Whooping Cough at Your Age? It’s Quite Possible!
Thu, January 5, 2006 at 08:21AM A friend of mine, no longer a child, told me she’d just had 9 weeks of misery with pertussis – that’s whooping cough to us older people. Childhood whooping cough has decreased over the years, thanks to widespread immunization. By the 1970s there were only about 1000 cases a year reported in the USA. But since then it’s rebounded, up to about 35,000 cases a year. And many more may be undiagnosed or just not reported.
The disease in children begins like a cold – running nose, sore throat, and slight fever, which then progresses to a dry, hacking cough. A slight stimulus can provoke a prolonged paroxysm of coughing, ending with a sharply indrawn breath: the “whoop”. Complications – usually infections – are common.
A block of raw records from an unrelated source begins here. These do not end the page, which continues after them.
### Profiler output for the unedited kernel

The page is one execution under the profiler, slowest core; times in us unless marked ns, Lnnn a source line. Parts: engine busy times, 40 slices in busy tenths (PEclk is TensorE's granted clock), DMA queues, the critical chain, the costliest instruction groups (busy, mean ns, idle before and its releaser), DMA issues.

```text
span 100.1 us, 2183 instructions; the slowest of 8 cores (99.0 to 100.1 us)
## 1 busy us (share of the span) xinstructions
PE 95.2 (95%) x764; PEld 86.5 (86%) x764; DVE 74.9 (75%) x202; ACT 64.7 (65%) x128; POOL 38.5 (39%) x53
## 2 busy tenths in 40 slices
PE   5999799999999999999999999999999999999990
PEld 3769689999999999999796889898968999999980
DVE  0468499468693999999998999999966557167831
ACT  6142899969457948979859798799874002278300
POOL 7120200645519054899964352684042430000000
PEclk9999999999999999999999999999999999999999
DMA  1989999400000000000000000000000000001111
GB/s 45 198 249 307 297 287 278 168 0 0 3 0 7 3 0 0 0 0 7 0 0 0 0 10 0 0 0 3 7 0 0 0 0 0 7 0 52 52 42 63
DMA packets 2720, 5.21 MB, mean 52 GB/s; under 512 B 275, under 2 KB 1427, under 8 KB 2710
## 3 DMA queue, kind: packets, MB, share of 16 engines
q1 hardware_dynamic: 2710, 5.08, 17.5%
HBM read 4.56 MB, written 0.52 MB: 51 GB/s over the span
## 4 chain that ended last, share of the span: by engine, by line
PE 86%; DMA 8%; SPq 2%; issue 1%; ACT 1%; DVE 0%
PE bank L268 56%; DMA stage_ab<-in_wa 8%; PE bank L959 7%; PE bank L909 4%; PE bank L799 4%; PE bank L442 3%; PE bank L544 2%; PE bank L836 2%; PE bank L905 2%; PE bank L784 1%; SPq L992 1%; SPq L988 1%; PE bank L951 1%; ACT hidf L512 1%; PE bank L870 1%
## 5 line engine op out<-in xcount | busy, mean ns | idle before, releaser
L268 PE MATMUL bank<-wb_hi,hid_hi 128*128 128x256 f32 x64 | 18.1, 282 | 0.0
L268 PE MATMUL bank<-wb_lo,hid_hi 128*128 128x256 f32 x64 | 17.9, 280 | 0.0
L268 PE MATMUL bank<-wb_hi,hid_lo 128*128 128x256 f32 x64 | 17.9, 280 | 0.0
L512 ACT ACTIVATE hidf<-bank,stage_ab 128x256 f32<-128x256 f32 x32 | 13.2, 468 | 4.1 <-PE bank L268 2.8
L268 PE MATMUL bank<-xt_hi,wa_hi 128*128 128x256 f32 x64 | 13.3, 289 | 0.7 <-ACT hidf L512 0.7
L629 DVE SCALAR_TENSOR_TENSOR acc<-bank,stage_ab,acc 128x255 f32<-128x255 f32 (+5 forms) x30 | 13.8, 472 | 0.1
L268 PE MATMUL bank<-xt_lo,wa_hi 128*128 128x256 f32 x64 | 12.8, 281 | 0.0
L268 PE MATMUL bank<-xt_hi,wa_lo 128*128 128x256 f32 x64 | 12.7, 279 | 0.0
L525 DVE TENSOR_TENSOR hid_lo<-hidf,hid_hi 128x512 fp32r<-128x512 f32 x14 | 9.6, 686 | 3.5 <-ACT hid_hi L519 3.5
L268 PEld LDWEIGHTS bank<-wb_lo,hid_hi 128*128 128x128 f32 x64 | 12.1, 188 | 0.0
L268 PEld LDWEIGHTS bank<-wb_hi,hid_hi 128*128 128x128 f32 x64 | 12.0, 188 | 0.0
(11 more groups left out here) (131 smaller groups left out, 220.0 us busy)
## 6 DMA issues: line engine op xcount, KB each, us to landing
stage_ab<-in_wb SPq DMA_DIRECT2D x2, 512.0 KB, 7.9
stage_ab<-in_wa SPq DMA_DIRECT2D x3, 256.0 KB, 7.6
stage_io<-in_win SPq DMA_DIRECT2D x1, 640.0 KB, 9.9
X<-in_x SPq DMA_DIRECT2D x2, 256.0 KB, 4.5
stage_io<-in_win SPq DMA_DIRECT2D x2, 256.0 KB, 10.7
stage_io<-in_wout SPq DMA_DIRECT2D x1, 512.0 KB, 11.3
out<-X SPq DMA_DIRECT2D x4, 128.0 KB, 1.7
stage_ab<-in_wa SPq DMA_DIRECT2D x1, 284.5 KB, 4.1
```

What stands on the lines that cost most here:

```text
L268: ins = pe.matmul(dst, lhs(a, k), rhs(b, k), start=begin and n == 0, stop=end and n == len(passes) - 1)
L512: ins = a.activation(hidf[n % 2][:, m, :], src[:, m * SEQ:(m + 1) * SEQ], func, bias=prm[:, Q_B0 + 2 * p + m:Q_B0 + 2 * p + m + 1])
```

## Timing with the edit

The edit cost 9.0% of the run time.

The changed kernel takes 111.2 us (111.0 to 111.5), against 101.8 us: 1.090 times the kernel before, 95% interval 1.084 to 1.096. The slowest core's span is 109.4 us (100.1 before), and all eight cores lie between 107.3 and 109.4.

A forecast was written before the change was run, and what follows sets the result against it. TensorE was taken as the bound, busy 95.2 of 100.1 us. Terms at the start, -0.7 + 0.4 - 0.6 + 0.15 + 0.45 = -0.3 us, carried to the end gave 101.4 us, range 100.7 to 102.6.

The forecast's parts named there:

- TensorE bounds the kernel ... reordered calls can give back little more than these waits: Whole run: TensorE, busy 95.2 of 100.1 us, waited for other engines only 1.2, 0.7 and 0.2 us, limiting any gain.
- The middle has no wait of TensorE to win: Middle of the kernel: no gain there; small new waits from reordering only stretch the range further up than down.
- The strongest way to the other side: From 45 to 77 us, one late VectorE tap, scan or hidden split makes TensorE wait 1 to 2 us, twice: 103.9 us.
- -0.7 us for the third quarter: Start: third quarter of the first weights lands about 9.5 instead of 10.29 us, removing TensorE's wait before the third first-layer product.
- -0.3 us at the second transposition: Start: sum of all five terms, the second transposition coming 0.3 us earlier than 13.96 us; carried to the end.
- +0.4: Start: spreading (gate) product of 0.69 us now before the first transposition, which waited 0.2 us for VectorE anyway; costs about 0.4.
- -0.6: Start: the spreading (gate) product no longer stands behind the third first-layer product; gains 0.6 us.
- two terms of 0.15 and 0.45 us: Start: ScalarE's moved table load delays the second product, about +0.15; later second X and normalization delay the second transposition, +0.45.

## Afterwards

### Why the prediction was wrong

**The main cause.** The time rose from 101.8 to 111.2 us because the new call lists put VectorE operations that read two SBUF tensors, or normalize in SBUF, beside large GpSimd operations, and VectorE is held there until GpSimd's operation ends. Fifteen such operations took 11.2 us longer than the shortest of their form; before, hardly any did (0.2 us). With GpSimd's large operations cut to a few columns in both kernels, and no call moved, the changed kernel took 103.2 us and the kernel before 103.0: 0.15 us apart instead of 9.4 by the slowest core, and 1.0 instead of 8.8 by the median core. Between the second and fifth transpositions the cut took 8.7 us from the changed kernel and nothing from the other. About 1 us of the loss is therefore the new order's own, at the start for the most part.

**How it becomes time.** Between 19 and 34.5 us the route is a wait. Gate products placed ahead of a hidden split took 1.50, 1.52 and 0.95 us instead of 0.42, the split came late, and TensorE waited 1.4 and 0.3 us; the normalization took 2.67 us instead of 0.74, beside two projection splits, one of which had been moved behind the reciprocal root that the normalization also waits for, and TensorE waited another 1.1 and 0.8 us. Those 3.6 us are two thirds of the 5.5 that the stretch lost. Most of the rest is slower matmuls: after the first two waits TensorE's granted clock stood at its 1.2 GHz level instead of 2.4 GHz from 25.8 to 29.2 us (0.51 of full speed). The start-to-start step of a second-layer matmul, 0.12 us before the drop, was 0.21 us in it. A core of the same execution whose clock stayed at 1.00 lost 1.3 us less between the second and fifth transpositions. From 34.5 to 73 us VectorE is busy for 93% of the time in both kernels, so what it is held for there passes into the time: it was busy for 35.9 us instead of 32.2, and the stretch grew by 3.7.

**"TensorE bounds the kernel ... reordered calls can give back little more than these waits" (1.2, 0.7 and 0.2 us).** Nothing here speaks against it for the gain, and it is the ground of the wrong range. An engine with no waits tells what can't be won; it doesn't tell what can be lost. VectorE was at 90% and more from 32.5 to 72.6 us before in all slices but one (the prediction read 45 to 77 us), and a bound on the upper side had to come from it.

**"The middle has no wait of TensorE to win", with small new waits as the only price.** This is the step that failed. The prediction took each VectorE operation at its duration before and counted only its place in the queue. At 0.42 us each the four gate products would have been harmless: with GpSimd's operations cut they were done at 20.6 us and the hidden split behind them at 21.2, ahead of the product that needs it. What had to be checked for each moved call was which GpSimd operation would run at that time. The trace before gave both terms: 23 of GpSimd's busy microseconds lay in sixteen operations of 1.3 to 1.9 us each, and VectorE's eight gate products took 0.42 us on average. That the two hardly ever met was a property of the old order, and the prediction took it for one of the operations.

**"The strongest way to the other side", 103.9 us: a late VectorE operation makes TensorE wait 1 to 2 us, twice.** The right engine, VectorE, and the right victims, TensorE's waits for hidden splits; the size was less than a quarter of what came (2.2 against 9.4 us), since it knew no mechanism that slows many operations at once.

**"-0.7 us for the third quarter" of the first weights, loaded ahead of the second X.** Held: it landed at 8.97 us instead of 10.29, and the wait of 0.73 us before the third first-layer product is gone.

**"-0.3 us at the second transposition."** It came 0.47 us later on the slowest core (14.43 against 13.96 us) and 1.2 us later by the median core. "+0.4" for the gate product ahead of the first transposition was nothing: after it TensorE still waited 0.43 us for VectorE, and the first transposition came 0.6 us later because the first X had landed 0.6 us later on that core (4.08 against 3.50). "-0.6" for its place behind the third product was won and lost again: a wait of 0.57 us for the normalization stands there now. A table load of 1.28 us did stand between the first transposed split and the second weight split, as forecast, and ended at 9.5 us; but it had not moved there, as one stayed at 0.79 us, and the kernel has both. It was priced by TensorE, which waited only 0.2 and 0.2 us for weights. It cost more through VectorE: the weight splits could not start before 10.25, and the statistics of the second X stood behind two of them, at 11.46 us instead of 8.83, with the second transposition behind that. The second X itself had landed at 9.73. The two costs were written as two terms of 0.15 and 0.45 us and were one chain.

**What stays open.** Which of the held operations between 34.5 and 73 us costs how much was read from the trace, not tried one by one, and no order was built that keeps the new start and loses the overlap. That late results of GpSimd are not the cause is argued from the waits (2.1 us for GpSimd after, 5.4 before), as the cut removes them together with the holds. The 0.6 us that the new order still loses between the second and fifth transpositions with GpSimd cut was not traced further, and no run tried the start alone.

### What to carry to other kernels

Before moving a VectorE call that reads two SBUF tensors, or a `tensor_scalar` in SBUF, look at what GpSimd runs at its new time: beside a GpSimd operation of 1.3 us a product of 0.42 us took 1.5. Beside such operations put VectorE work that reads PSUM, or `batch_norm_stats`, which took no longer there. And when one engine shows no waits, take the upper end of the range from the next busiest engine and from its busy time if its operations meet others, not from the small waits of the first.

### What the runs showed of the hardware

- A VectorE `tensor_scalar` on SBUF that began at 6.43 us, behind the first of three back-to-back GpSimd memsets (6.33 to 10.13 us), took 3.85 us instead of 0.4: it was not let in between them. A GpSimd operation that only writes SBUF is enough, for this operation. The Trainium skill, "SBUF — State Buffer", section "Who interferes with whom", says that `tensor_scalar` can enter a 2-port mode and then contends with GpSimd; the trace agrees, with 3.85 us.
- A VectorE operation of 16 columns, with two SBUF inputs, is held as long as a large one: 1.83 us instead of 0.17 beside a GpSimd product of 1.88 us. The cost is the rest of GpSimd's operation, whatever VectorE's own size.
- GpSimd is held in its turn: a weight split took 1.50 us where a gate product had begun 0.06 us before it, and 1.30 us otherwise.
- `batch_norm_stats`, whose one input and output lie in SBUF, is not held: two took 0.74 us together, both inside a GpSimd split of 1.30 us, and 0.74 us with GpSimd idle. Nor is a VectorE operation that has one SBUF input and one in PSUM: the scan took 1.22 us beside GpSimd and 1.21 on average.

Adults don’t usually whoop with pertussis, but the coughing is extremely distressing, and can result in vomiting, urinary incontinence, and even a broken rib! It’s like a cold that won’t go away, associated with a severe dry cough that goes on for up to 10 weeks. Infectious complications are less common than in children.
Fortunately my friend had an astute doctor who diagnosed her promptly, and an antibiotic was able to block any infection. It seems that childhood immunizations wear off, leaving a large number of adults today who are susceptible to ‘non-whooping’ cough. A new pertussis vaccine for adults is now in development . . .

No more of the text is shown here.